Nine severe ID male patients belonging to four families were recruited from the Isfahan and, Sistan & Balouchestan provinces of Iran. Pedigree analysis suggested the possibility of XLID (Fig. 1). The ages of patients ranged from 3 to 40 years at the time of recruitment, and they mainly exhibited severe ID with or without dysmorphic features congenitally. Clinical descriptions of patients are as follows:
Family I: The proband (Fig. 1-I-A-P(III-3)) was a 14-year-old boy with severe ID who was prenatally diagnosed with hydrocephalus and underwent ventriculoperitoneal shun surgery ten days after birth. He had lower limb muscle weakness in infancy and delayed milestones. He started walking at five years old through occupational therapy. He had no history of difficulties with upper limbs. He suffered from delayed speech and language development and showed poor unclear speech (aphasia). He experienced multiple spasms, such as persistent neck and back muscle spasms that lasted about ten days (spastic paraplegia) and persistent stomach spasms since childhood. He manifested behavior problems, including; aggressive behavior, stressfulness, agitation, and self-injurious behavior (He showed bumps on finger joints due to chewing his fingers). He shows some dysmorphic features such as a long thin face, strabismus (hypertropia type), low-set ears, wide nasal bone, and a severe toe deformity that was corrected by surgery a couple of years ago. The mother had an abortion history of a male fetus in the 5th month of pregnancy for an unknown reason. He has two normal sisters without any medical issues. There are family histories of brain hemangioblastoma and severe ID in the maternal uncle (34 years old).
Family II: The proband (Fig. 1-II-A-P(III-3)) was a three-year-old boy with severe ID, neurodevelopmental delay, delayed milestones with no speech, and no walking. The Magnetic Resonance Imaging (MRI) showed corpus callosum agenesis and colpocephaly. His parents were not consanguineous. He has an elder brother (8 years old) with a similar condition who suffered from severe ID, developmental delay (delayed milestone; i.e., he started walking at six years old), and speech disorder, and also shows vision problems, persistent leg pains, and muscle weakness beginning from six years old of age. They have a sister with no medical issues. There is a family history of severe ID, speech disorder, and vision problems in the maternal uncle, who is 40 years old and a child of consanguineous marriage.

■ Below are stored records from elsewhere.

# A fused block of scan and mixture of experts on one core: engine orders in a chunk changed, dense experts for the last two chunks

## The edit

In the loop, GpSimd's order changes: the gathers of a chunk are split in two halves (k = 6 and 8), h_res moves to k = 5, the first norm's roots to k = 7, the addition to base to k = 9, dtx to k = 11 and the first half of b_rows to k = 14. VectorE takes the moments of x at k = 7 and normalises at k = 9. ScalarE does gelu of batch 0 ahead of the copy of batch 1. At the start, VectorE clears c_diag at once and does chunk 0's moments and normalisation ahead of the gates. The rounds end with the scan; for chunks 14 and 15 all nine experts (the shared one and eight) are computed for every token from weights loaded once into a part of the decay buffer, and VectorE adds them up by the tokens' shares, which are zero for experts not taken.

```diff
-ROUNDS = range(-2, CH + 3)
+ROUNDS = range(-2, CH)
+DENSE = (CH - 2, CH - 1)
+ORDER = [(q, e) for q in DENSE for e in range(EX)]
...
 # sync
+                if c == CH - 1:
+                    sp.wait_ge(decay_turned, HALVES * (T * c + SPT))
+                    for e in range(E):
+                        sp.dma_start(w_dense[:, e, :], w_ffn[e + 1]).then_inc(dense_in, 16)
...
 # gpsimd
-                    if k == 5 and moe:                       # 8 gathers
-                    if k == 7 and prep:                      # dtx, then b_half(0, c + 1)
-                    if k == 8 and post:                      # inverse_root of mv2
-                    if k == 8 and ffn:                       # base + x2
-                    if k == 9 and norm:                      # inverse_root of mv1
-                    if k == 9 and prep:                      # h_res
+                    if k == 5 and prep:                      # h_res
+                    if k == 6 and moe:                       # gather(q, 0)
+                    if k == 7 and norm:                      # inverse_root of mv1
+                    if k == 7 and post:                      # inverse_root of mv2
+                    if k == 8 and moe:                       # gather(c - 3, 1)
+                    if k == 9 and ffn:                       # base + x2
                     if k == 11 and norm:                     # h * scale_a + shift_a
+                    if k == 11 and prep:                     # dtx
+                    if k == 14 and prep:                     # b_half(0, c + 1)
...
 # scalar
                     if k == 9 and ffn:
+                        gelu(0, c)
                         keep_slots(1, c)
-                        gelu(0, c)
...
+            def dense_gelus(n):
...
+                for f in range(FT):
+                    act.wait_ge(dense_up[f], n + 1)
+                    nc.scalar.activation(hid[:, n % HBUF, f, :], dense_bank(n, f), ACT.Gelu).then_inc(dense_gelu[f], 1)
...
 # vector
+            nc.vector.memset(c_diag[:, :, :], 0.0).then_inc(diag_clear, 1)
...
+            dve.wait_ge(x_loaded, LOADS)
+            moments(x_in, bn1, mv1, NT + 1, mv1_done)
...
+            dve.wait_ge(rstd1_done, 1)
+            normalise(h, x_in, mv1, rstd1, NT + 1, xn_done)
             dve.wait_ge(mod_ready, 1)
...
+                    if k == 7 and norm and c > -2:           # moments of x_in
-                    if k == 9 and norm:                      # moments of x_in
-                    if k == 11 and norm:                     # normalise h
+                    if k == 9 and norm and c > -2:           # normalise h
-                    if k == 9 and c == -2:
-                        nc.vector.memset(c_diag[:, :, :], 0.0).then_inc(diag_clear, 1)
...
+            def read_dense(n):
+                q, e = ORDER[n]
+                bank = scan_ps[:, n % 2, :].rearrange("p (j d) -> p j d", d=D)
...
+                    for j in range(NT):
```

Family III: The proband (Fig. 1-III-A-P(III-5)) was a 17-year-old boy with severe ID and aggressive behavior. He had speech and developmental delays diagnosed as pervasive developmental disorders (PDD) by a pediatric neurologist due to behavioral and communication problems. He also shows some facial features such as a broad face, prominent lips, low-set-ears, broad eyebrows, long eyelashes, prominent eyelashes, and a broad nasal tip. His electroencephalogram (EEG) reports were normal. He is not a child of consanguineous marriage. He has an elder brother (29 years old) with similar conditions, including; severe ID and developmental and speech delay. However, there are some differences between these affected brothers in phenotype; the elder brother did not show aggressive behavior, is incommunicative and silent, shows a milder phenotype in facial features, and also experienced epilepsy in childhood, which was controlled by medicine. The mother had a history of abortion in the 3rd month of pregnancy. They had no positive family history of intellectual disability.

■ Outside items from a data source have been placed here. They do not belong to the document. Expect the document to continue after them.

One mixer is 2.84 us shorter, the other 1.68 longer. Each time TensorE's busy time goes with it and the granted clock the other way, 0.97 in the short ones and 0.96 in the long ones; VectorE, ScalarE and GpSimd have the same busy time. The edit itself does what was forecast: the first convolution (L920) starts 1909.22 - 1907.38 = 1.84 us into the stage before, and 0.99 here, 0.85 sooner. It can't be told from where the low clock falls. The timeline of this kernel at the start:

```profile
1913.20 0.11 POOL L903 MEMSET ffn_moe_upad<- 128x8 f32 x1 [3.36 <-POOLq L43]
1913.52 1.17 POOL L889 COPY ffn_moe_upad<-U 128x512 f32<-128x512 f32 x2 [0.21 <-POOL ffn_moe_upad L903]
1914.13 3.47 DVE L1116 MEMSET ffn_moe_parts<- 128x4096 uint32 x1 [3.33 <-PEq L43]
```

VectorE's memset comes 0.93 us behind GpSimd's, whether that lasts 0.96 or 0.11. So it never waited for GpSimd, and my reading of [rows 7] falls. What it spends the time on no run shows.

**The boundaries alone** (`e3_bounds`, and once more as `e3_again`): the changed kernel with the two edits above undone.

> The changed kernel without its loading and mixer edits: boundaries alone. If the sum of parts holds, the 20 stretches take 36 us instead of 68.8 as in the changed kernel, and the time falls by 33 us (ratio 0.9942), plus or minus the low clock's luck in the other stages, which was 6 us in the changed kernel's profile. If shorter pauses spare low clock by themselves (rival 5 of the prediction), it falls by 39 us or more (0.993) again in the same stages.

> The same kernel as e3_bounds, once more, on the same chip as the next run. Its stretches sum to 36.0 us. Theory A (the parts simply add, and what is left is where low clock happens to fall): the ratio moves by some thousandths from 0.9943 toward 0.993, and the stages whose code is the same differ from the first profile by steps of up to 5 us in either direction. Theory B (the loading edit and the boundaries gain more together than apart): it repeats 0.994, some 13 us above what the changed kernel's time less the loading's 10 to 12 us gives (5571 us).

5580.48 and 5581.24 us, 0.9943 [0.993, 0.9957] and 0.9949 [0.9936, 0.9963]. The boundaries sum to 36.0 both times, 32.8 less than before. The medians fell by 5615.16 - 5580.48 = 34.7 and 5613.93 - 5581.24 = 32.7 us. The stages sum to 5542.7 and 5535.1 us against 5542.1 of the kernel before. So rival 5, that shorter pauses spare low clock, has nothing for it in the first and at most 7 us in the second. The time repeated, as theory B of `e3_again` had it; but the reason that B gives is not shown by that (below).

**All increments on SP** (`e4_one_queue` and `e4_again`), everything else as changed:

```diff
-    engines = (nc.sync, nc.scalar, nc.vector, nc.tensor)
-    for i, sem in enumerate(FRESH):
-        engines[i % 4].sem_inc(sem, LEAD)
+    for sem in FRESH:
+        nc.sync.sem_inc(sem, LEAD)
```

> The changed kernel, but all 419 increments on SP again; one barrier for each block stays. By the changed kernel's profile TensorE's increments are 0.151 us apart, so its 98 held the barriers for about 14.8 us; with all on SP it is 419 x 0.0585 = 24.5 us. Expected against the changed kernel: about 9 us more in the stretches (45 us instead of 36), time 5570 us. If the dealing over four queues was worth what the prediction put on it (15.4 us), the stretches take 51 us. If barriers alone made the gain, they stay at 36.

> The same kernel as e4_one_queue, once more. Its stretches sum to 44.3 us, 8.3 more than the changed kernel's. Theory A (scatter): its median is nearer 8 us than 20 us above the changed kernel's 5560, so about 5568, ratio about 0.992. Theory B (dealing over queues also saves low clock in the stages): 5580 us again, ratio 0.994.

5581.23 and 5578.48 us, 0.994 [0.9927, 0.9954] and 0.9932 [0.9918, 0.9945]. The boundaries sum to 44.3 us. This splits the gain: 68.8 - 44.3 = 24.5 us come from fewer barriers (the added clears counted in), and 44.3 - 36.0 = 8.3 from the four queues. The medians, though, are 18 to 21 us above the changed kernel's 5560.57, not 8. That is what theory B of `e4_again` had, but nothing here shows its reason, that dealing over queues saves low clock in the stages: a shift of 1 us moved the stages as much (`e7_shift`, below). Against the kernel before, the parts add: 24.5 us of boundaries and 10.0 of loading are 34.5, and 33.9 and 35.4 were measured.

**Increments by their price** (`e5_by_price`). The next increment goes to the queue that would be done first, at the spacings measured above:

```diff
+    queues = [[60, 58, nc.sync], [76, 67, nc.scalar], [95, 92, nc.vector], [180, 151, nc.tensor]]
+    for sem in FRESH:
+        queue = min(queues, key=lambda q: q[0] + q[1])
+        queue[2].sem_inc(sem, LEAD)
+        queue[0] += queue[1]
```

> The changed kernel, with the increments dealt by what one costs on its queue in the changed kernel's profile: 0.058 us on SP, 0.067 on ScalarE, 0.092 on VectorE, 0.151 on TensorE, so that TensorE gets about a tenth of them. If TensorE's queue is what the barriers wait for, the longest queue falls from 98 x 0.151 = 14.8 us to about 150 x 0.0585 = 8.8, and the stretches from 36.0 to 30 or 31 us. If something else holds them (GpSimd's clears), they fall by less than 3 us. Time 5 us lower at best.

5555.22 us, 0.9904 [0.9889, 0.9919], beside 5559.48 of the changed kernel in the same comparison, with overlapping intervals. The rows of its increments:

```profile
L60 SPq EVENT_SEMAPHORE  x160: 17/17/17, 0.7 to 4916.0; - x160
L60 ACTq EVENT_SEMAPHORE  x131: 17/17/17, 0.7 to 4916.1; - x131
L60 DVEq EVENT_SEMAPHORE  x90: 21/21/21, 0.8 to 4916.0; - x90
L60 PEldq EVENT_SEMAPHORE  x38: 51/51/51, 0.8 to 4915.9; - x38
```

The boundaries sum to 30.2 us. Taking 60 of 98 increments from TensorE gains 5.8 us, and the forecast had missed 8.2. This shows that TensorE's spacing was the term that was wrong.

Family IV: The proband (Fig. 1-IV-A-P(IV-1)) was a four-year-old boy with severe ID, neurodevelopmental delay, delayed milestones with no speech, no walking, and hearing impairment. He manifested behavioral problems such as restlessness and crying. He shows dysmorphic facial features such as strabismus, congenital hypotrichosis, and low eyebrow. He had seizures at the age of two that is controlled by medicine. There are some bumps on the skull in touch examinations with no medical diagnosis. EEG showed a severe abnormality, and Auditory Brainstem Response (ABR) showed moderate hearing loss in the right ear and moderate to severe hearing loss in the left ear. Metabolic panel screening was negative. Brain computerized tomography (CT) scan showed coronal and axial thin sections in petrous bone, normal appearance of both external auditory canal, middle ear cavity, ossicular chain, and inner ear structure, no bony erosion, and normal scan of petrous bones. His parents are relatives. He had a family history of severe ID and seizures in the maternal uncle (19 years old), who has a movement disability in the left limbs. He also has facial features such as; a long face, prominent ear, low eyebrow, and broad nasal tip.

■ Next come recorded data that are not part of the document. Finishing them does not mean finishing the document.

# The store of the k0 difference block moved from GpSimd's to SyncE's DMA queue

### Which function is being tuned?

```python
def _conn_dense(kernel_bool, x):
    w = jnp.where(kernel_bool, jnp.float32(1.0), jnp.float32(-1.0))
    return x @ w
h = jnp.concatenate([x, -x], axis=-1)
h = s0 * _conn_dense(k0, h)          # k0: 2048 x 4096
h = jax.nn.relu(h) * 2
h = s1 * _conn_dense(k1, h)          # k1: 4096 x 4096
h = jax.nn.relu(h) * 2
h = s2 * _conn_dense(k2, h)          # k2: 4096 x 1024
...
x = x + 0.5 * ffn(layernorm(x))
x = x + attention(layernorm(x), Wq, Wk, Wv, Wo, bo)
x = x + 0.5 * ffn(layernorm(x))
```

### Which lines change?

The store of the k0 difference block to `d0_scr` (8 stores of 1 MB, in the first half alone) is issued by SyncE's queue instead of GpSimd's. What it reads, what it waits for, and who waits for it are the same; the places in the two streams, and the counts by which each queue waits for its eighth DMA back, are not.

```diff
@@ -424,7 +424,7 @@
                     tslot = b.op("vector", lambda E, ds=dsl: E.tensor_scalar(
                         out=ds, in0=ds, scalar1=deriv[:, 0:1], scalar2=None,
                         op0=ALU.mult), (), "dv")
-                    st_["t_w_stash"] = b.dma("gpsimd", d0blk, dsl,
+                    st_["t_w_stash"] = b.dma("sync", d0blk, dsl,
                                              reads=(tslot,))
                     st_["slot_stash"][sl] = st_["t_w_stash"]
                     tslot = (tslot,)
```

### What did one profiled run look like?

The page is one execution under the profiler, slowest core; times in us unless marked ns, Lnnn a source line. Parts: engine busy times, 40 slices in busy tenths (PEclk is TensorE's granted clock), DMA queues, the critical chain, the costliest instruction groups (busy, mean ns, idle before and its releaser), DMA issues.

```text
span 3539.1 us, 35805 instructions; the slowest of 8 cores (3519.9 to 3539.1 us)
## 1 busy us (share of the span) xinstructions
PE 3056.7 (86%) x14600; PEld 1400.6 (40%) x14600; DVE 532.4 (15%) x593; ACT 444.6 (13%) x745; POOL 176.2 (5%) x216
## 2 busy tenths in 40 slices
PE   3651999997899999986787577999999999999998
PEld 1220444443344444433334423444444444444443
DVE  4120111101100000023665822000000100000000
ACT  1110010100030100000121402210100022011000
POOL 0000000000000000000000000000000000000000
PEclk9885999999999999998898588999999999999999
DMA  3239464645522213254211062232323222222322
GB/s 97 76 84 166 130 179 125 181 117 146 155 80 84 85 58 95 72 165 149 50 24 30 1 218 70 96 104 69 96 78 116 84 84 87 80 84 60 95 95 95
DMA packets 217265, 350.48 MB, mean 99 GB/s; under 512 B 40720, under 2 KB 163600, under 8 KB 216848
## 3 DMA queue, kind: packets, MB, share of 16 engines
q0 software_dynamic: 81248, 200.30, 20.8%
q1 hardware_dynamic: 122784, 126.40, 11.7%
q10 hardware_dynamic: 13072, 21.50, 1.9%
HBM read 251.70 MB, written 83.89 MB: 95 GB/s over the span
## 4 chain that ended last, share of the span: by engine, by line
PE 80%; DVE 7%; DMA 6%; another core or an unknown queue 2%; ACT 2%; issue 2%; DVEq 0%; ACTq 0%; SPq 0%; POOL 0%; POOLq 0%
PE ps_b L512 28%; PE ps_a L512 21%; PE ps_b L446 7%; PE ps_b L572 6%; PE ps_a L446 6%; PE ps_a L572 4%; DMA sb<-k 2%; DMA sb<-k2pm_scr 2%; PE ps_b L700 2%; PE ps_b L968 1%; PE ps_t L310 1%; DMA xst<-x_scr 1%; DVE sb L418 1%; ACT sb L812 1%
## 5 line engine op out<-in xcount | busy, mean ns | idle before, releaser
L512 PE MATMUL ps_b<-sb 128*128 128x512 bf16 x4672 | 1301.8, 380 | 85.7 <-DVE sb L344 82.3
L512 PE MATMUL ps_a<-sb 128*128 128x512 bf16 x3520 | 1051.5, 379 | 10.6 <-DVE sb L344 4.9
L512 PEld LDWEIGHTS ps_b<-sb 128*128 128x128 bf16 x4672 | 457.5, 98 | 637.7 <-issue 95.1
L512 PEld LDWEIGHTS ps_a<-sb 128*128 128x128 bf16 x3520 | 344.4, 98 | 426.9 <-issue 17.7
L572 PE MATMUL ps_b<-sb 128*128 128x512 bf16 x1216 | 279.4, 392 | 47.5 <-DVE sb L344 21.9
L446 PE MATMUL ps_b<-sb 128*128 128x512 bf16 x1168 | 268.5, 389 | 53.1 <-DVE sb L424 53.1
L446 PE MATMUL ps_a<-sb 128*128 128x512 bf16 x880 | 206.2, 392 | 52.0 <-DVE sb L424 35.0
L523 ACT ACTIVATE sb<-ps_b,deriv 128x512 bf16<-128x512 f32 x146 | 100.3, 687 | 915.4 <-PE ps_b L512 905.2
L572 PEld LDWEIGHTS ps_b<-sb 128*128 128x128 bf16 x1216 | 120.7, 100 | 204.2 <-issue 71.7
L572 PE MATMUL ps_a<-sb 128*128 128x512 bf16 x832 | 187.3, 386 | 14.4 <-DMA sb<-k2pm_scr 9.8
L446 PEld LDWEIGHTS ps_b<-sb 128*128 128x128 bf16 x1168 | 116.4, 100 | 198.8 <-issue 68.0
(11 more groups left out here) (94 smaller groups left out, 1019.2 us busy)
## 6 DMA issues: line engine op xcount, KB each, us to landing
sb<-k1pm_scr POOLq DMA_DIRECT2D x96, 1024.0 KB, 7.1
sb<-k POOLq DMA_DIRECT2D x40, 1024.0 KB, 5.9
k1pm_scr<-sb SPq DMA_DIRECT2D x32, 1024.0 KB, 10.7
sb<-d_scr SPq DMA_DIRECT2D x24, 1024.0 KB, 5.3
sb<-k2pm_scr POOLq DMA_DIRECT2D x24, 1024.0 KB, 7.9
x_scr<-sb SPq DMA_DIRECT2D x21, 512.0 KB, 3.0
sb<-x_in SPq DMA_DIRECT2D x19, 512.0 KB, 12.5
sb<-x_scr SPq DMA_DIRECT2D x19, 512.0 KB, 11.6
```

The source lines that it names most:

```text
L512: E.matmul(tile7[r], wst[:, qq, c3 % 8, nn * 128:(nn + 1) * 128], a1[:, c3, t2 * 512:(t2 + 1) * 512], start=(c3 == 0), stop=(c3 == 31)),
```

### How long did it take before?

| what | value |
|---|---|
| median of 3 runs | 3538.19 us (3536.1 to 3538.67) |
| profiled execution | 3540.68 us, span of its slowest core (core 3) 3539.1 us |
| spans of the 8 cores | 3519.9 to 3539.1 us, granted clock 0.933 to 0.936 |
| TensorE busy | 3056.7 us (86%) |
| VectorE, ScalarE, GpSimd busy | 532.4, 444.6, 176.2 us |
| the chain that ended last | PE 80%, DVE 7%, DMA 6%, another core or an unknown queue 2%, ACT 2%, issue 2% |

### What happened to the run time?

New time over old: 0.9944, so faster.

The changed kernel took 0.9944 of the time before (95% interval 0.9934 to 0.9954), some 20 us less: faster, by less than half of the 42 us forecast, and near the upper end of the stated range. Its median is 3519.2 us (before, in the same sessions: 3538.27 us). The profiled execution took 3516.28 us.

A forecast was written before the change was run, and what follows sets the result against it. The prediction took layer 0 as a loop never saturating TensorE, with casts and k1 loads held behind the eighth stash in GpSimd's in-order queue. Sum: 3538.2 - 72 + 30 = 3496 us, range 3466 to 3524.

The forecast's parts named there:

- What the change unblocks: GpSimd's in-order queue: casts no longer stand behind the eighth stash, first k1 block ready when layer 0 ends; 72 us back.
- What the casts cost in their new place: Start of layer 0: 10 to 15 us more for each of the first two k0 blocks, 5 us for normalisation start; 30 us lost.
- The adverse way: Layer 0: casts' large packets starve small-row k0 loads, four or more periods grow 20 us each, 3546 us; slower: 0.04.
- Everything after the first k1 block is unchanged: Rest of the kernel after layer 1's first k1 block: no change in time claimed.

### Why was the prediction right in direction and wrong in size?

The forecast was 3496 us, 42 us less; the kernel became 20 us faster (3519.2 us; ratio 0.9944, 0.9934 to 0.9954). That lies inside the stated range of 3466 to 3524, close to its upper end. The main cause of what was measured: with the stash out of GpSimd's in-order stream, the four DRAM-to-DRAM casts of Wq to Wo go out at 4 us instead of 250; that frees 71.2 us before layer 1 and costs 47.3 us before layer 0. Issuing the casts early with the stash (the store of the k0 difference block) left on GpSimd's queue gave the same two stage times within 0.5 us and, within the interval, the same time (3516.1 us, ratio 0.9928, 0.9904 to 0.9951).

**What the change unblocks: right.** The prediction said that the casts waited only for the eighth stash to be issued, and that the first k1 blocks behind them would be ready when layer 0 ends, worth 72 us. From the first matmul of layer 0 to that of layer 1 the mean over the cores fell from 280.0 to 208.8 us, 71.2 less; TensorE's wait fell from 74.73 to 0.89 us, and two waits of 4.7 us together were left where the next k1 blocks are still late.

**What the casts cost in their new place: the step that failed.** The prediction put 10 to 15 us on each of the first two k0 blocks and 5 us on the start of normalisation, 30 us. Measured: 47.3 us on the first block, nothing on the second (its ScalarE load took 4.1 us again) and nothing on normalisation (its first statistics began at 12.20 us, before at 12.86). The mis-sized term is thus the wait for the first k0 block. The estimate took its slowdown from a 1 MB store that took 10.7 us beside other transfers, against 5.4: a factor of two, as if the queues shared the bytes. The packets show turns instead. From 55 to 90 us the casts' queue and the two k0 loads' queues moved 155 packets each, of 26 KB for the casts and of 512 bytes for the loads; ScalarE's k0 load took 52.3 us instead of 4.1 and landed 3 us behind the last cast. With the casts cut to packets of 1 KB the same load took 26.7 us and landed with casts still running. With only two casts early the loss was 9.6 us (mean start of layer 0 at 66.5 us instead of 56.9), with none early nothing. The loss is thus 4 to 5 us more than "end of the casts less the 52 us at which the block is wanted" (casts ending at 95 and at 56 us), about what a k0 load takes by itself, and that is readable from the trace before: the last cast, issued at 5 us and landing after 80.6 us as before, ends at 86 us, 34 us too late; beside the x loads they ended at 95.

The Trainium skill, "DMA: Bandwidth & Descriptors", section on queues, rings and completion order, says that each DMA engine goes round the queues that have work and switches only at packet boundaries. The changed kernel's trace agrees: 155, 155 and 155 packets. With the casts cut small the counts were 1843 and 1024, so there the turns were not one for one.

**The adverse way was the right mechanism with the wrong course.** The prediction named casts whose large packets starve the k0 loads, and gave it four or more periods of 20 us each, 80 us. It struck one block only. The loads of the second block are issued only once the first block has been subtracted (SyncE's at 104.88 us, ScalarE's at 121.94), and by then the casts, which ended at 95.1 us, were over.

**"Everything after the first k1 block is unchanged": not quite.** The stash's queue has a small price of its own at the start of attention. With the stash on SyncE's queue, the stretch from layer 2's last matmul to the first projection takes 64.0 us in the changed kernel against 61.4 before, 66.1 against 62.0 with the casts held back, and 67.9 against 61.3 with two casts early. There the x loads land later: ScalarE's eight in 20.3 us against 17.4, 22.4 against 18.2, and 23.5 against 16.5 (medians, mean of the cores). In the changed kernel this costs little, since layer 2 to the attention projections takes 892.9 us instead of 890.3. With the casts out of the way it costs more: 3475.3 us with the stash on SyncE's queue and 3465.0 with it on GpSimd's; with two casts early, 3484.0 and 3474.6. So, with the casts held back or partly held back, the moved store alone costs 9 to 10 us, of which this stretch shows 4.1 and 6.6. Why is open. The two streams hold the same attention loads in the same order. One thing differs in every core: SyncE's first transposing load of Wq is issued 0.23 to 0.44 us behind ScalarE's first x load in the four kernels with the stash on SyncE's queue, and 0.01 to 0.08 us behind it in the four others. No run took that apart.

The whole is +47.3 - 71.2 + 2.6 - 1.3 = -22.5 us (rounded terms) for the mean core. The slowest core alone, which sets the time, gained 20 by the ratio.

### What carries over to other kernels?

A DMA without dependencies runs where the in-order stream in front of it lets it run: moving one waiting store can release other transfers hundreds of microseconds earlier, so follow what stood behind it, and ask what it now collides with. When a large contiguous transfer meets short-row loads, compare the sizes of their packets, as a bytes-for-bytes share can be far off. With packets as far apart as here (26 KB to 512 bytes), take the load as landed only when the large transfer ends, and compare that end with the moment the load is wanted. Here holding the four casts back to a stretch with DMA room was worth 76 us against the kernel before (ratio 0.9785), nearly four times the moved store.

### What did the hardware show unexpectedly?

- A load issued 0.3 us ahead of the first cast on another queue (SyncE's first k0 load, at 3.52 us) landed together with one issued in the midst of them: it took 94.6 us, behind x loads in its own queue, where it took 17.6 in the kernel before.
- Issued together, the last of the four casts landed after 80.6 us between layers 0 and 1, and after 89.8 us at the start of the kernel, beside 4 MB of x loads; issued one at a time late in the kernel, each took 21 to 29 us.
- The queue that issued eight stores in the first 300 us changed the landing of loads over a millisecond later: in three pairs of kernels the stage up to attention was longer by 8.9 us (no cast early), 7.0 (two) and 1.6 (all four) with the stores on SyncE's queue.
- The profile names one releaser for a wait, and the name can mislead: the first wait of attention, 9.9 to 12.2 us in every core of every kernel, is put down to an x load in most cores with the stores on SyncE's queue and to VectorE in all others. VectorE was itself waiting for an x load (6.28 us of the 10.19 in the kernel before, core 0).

Screening for CGG trinucleotide repeats in the 5′ untranslated regions of the FMR1 gene showed normal ranges of repeat numbers (less than 55). All of the probands were selected for WES, and after WES data analysis, deleterious candidate variants were revealed on the X chromosome; L1CAM (ChrX:153,135,577:C > T(GRCh37), NM_001278116.2, c.925G > A, p.Glu309Lys), ZDHHC9 (ChrX:128,948,693:A > G(GRCh37), NM_016032.4, c.566T > C, p.Leu189Pro), GLRA2(ChrX:14,708,949:C > T(GRCh37), NM_002063.4, c.1048C > T, p.Arg350Cys) and ATP2B3 (ChrX:152,823,677:C > G(GRCh37), NM_001001344.2, c.2541C > G, p.Asp847Glu). Sanger sequencing validated candidate variants. In Family I, the variant was found to be co-segregated with the conditions in the proband, and his maternal uncle and mother and one of the proband’s sisters showed carrier status (Fig. 1-I-B). In Family II and IV, the variants were segregated in affected members, while the mothers were heterozygote carriers (Fig. 1-II-B and Fig. 1-IV-B). In Family III, two brothers were hemizygous for the candidate variant, the mother was heterozygote, and the candidate variant was not seen in healthy males in the pedigree (Fig. 1-III-B).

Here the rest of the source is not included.